Жизнь Льва Толстого. Опыт прочтения (Зорин) - страница 95

Л.Н. сказал мне: Я всегда говорю, что произведение искусства или так хорошо, что меры для определения его достоинств нет, – это истинное искусство. Или же оно совсем скверно. Вот я счастлив, что нашел истинное произведение искусства. Я не могу читать без слез. Я его запомнил. Постойте, я вам сейчас скажу его. Л.Н. начал прерывающимся голосом: Тени сизые смесились…

Я умирать буду, не забуду того впечатления, которое произвел на меня в этот раз Л.Н. Он лежал на спине, судорожно сжимая пальцами край одеяла и тщетно стараясь удержать душившие его слезы. Несколько раз он прерывал и начинал сызнова. Но наконец, когда он произнес конец первой строфы: «все во мне, и я во всем», голос его оборвался[62].

Лирика Тютчева была далека от народной поэзии, но зато воплотила заветную мечту Толстого о сладостном растворении во всеобщей любви. Слезы помешали ему прочесть последнюю строфу: «Чувства мглой самозабвенья / Переполни через край!.. / Дай вкусить уничтоженья, / С миром дремлющим смешай!»

Несмотря на безоговорочное отрицание современного искусства, Толстой завершал свой третий и последний роман «Воскресение». Возможно, именно эта работа помогла ему справиться и с горем потери, и с семейной драмой. Как всегда, работа над романом была долгой и мучительной. В 1887 году писателя поразил рассказ юриста Анатолия Федоровича Кони о человеке, который, исполняя обязанности присяжного, вдруг узнал в обвинявшейся в краже проститутке девушку, соблазненную им много лет назад. Потрясенный и полный раскаяния, он решил жениться на обвиняемой, но она умерла от тифа, которым заразилась в тюрьме. Поначалу Толстой настаивал, чтобы Кони, сам известный литератор, написал об этом случае, но потом попросил его подарить этот сюжет. Кони немедленно и охотно согласился.

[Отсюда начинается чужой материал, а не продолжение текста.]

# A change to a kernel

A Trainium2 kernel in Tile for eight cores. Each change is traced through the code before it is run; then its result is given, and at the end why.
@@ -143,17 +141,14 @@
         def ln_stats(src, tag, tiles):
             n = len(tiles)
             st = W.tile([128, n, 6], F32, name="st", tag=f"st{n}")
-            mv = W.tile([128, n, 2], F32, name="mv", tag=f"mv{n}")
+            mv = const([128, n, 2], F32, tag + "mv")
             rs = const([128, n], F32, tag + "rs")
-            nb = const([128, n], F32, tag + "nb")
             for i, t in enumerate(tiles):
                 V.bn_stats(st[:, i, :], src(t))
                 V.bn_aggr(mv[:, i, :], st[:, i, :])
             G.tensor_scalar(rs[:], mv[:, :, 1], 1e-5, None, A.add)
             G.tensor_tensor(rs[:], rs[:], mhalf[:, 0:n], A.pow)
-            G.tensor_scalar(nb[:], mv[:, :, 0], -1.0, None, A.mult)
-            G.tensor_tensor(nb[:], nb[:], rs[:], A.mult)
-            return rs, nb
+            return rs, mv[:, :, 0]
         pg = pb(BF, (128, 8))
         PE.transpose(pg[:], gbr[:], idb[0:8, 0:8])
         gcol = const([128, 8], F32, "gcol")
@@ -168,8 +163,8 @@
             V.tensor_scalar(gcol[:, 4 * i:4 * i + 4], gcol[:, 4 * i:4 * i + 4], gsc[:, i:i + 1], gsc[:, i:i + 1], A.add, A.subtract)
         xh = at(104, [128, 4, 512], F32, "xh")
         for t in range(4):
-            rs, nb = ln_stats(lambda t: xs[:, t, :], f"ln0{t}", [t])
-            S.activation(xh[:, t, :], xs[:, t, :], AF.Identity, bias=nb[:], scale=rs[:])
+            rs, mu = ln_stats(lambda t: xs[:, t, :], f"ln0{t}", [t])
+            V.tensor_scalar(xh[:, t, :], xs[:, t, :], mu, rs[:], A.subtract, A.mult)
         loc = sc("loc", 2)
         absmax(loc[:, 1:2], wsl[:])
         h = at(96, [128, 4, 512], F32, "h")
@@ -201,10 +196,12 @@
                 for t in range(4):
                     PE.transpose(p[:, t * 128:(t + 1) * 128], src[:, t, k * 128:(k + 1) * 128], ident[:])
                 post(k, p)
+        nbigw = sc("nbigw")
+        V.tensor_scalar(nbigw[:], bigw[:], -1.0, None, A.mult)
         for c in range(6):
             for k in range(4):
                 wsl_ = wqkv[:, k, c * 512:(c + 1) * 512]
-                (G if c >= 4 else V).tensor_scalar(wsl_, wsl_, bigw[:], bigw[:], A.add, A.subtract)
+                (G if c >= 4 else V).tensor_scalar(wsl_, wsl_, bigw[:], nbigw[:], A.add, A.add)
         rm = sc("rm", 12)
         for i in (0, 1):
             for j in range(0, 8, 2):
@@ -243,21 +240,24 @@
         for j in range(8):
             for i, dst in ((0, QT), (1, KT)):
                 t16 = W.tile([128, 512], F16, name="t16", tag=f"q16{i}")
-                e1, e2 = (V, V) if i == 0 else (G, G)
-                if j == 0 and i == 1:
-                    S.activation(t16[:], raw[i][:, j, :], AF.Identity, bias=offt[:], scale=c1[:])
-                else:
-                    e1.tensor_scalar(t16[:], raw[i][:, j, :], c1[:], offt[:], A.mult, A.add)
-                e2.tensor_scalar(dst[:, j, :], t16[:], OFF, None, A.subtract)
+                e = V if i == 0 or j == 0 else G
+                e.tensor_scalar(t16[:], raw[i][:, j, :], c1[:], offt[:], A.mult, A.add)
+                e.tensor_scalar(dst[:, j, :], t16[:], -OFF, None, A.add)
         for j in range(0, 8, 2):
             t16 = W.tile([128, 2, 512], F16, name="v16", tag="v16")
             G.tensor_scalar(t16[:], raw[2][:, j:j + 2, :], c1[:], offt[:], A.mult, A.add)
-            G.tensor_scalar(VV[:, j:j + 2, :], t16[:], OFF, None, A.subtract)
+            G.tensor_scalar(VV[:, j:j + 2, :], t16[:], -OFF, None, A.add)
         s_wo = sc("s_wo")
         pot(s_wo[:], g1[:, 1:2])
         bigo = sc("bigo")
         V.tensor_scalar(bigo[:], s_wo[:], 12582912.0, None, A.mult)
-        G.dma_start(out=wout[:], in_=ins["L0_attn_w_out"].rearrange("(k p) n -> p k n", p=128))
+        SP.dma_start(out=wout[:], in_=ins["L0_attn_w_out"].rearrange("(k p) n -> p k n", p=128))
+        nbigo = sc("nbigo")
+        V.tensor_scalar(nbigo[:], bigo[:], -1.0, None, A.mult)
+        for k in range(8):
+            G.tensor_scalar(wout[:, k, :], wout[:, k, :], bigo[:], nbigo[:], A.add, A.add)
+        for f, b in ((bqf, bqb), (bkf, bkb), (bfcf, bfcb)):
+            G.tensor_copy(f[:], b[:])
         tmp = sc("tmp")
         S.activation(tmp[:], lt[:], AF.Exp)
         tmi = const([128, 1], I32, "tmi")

Нетрудно понять, чем эта история привлекла Толстого. Чувствуя отвращение к своему мужскому прошлому, он думал о психологической механике раскаяния и возможности искупления грехов. Он полагал, что те, кто, подобно ему самому, неспособны к чистоте и целомудрию, должны рассматривать свою первую сексуальную связь как выбор на всю жизнь. Герой «Коневской истории», как Толстой называл «Воскресение», не только устыдился своей роли соблазнителя, но и с запозданием признал, что это соблазнение на самом деле было для него браком.

Толстой идентифицировал себя с князем Нехлюдовым, героем романа. В 1903 году он рассказал своему биографу Павлу Бирюкову, что однажды соблазнил горничную своей сестры Гашу, которая погибла после того, как ее выгнали из дома. Однако пятью годами раньше, говоря в дневниках о «Воскресении», Софья Андреевна вспомнила, как муж показывал ей эту Гашу – она спокойно дожила до старости в качестве горничной. Скорее всего мы никогда не узнаем, подвела ли Толстого память или он руководствовался желанием преувеличить свою вину.